• WORK REQUIRED: Tell me how many lines of the entries below include the string "forms", and give only the number.

┄┄┄┄┄┄┄┄┄┄┄┄┄┄┄┄┄┄┄┄

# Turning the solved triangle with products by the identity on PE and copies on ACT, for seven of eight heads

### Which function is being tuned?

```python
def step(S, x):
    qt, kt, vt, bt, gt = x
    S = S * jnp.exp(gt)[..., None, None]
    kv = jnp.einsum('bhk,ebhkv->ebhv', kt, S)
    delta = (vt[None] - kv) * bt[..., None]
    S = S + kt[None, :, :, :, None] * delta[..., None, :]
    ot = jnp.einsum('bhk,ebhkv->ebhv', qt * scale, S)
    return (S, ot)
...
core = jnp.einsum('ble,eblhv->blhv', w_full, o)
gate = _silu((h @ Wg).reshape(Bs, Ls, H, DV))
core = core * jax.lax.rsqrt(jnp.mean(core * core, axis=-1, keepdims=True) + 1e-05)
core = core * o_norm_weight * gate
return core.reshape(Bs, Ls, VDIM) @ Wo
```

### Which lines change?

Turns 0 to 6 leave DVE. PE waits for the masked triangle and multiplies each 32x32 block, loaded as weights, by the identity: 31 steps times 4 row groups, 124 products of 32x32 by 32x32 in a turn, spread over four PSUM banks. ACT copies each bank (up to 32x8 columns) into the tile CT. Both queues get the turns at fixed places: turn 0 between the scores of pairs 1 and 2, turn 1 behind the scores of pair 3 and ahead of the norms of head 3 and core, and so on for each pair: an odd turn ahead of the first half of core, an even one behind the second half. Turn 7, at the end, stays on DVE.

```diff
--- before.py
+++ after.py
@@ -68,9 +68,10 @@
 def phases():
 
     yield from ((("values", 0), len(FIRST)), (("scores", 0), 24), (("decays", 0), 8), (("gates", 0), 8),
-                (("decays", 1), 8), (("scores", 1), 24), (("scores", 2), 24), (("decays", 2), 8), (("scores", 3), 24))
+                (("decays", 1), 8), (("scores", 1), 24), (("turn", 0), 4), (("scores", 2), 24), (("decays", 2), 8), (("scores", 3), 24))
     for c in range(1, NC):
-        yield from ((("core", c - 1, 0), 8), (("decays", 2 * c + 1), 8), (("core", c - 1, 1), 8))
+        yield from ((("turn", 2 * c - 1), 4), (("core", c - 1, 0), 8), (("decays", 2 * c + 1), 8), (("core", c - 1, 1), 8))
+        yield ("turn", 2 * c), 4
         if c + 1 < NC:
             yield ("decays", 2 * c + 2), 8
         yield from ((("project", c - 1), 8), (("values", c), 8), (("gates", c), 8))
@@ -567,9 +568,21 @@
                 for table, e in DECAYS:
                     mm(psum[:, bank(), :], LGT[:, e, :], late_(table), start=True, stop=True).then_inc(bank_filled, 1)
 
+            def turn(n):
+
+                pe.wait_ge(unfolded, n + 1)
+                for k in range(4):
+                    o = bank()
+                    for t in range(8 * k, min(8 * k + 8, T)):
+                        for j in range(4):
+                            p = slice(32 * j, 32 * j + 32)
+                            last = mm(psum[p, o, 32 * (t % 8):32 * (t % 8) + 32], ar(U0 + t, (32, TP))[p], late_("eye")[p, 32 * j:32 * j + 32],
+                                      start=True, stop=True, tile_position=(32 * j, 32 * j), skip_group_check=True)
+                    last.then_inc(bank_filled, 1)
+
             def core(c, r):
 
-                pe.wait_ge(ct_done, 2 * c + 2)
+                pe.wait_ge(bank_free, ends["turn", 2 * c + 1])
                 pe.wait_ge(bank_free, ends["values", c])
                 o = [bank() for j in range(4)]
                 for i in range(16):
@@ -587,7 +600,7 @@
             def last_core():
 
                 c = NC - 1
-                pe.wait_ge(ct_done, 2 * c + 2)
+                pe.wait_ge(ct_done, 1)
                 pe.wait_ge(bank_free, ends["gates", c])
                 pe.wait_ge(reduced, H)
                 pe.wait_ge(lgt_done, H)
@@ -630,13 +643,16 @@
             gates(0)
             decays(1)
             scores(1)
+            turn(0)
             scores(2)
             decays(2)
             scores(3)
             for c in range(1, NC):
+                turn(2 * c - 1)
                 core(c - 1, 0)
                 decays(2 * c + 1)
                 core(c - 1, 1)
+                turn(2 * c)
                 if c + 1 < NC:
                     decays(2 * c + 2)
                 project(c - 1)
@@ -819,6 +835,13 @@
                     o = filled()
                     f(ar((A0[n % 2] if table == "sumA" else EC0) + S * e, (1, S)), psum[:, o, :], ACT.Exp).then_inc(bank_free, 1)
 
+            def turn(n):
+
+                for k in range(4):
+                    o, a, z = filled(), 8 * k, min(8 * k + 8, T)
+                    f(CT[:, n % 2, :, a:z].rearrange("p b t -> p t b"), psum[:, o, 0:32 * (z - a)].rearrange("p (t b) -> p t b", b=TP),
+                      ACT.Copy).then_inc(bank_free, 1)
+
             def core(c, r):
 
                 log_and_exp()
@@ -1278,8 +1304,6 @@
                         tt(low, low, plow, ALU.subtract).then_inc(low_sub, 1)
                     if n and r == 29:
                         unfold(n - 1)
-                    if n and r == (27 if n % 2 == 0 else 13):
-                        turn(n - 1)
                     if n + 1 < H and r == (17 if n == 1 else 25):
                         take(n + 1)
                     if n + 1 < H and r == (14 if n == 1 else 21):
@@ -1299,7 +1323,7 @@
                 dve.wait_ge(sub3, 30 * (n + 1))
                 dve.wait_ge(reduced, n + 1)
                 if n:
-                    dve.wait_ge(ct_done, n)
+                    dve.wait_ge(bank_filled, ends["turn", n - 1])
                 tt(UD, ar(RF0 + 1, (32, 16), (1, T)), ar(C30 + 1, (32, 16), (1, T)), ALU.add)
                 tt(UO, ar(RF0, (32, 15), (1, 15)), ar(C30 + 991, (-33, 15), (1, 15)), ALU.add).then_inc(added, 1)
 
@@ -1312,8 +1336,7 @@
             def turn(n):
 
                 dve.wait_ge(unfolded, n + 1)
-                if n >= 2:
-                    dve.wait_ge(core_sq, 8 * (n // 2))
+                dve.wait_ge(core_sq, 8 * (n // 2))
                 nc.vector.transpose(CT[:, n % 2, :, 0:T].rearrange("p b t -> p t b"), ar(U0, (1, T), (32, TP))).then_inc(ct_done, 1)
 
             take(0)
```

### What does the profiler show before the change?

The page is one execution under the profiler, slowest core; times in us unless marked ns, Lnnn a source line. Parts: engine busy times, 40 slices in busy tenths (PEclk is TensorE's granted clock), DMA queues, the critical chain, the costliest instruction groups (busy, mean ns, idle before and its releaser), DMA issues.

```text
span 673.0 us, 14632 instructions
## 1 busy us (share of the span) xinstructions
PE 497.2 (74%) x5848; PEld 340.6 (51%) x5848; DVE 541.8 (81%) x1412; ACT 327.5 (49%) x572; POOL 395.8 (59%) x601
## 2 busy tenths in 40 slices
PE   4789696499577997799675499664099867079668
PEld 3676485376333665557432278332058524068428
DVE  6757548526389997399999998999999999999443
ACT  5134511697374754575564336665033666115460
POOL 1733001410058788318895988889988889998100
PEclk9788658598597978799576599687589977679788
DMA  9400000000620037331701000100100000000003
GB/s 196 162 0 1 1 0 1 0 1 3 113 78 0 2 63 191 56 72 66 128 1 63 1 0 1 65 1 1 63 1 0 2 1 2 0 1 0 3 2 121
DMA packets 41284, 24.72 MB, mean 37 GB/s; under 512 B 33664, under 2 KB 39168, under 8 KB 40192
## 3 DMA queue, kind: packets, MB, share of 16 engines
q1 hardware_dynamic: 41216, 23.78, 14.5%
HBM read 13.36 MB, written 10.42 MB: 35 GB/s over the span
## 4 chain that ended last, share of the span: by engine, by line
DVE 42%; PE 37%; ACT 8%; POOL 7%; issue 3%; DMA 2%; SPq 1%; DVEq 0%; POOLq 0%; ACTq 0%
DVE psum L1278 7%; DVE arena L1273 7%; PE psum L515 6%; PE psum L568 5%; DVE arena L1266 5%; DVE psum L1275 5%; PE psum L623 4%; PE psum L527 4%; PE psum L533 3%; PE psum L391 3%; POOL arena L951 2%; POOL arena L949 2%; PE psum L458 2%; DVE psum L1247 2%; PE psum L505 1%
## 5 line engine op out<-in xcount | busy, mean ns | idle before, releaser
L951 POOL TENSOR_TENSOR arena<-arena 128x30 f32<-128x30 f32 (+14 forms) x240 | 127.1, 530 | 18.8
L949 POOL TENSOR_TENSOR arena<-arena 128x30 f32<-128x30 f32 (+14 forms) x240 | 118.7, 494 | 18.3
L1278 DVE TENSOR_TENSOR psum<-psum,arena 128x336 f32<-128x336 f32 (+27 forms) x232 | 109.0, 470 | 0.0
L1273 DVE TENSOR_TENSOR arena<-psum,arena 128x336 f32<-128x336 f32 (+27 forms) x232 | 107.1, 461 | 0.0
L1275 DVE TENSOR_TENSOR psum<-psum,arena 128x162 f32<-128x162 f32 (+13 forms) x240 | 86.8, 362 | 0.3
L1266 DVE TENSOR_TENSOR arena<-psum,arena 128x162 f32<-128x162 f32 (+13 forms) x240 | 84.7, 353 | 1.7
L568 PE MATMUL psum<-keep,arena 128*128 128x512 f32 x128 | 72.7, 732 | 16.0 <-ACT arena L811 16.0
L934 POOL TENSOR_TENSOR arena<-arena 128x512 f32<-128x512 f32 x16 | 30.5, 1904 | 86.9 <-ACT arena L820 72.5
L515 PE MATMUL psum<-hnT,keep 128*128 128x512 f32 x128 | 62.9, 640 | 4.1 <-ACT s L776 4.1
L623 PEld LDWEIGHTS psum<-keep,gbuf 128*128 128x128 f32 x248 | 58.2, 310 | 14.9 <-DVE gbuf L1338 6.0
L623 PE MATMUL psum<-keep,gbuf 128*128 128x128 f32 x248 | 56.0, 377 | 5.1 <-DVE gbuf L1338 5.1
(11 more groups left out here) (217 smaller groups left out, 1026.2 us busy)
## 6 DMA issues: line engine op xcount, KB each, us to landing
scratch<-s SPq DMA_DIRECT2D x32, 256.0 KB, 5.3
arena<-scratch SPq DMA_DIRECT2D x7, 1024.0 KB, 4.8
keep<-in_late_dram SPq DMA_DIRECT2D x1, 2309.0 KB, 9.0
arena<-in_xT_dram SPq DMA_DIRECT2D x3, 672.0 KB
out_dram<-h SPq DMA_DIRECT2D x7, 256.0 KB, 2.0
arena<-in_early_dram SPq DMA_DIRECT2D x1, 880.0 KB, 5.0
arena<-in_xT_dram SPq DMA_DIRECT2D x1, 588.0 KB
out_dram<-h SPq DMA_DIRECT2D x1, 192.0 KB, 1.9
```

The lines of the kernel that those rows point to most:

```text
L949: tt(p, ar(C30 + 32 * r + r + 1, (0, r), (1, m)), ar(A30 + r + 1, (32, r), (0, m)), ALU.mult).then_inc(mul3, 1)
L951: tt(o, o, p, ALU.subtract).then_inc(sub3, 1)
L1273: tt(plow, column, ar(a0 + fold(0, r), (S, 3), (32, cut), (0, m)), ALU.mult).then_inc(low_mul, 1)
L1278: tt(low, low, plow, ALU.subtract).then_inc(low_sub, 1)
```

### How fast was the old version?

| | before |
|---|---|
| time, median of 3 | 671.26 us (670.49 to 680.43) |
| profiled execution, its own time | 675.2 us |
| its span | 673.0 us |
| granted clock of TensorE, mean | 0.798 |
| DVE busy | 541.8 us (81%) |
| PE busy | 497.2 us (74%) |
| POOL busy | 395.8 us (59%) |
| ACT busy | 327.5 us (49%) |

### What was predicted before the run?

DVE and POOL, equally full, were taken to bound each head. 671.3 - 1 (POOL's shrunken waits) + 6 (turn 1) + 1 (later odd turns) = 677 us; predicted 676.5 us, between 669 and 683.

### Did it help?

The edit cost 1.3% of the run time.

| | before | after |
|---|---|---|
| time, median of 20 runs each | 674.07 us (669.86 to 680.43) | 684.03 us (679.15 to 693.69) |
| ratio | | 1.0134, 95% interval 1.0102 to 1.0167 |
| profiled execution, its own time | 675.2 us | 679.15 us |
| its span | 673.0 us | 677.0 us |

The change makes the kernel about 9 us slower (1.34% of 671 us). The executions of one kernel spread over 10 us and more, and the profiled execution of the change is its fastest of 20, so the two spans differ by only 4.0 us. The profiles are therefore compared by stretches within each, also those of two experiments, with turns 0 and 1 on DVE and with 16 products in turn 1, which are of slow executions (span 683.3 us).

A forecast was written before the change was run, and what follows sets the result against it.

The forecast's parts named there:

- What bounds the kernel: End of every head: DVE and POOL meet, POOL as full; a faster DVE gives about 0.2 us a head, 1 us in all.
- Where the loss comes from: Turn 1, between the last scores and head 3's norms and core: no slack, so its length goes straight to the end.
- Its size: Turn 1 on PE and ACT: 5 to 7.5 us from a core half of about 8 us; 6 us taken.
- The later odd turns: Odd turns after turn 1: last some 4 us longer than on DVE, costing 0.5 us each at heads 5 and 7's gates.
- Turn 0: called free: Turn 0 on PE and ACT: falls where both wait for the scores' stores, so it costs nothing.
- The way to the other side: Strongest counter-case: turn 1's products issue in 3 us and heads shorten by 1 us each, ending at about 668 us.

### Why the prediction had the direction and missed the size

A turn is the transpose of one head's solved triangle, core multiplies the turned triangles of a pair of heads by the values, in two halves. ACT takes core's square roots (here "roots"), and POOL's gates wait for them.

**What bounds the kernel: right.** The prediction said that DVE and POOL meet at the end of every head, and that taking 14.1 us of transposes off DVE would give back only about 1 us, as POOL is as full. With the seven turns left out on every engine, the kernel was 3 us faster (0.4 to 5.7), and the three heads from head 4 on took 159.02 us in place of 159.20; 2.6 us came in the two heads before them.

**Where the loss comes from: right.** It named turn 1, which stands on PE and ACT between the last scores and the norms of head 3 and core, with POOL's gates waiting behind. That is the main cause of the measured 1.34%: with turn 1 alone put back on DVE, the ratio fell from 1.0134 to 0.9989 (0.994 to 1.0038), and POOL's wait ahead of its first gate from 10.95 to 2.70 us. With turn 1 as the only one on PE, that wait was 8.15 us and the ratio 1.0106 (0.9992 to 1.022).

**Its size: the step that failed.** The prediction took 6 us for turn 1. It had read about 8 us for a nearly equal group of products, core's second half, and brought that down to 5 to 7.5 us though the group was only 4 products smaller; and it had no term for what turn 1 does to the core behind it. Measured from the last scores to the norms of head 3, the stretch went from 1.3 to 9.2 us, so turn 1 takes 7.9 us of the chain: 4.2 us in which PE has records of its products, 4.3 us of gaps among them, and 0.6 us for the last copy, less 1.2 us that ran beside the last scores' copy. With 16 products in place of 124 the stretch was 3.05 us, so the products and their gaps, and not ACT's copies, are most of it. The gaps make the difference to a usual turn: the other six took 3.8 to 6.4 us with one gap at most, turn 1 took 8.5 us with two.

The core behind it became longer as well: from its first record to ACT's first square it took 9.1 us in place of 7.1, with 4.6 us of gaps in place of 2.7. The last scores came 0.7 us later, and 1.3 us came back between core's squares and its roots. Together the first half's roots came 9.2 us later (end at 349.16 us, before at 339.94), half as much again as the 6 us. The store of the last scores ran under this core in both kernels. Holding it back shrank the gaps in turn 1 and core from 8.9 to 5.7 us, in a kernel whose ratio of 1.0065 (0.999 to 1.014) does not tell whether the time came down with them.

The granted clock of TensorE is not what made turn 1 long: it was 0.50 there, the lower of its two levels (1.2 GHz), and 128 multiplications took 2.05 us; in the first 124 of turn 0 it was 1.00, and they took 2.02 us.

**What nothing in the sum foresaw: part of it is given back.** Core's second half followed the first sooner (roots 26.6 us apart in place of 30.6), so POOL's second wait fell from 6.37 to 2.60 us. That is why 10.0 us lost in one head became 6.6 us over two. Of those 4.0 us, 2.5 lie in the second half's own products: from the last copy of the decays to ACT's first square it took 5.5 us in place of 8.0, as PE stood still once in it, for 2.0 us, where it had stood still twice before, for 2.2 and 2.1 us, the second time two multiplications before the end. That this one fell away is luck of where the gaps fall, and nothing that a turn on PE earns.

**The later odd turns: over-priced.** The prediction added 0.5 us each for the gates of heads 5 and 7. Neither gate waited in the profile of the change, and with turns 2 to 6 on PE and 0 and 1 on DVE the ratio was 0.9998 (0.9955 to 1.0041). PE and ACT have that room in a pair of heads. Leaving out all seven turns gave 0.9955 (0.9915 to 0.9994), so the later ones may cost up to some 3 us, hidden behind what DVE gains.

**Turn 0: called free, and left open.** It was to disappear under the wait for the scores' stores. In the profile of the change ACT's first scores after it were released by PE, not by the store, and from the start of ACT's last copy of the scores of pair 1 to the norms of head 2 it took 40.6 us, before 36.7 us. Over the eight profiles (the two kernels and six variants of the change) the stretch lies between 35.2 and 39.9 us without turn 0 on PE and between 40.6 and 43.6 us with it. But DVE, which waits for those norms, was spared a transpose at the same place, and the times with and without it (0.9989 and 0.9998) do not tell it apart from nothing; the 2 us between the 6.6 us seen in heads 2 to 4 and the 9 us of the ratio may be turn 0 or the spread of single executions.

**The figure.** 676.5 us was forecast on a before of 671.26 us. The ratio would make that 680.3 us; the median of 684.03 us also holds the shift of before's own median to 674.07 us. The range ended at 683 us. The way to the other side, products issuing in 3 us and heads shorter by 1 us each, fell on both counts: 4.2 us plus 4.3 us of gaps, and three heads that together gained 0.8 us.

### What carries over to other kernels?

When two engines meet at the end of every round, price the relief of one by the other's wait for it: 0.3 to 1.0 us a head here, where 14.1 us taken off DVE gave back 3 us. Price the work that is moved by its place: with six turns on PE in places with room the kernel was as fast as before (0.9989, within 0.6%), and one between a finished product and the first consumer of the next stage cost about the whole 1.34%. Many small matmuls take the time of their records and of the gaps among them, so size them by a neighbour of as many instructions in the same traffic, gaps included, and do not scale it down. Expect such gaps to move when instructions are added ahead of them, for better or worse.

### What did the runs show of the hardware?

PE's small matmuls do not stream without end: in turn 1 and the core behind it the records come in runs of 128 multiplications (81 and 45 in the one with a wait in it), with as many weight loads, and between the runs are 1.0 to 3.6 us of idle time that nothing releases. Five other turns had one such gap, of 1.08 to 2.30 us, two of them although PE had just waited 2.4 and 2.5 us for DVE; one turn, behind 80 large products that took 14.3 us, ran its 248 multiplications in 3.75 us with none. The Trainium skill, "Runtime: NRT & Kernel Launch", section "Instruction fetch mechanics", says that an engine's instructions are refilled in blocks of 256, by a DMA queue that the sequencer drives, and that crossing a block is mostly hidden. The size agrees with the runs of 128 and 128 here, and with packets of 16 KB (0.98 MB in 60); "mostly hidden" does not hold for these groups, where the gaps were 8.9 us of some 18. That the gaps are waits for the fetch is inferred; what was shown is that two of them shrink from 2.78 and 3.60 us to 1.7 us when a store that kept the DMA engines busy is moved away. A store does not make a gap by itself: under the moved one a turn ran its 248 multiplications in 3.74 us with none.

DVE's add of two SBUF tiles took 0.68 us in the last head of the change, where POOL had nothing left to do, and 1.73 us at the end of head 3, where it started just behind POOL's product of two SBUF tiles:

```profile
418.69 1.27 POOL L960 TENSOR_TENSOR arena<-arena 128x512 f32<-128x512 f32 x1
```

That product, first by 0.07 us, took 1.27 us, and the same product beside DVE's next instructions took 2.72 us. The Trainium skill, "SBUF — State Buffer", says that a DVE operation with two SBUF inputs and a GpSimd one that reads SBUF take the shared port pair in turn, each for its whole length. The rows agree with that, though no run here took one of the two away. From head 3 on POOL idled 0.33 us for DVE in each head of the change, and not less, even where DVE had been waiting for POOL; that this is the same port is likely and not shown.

┄┄┄┄┄┄┄┄┄┄┄┄┄┄┄┄┄┄┄┄

• TASK RESULT: 6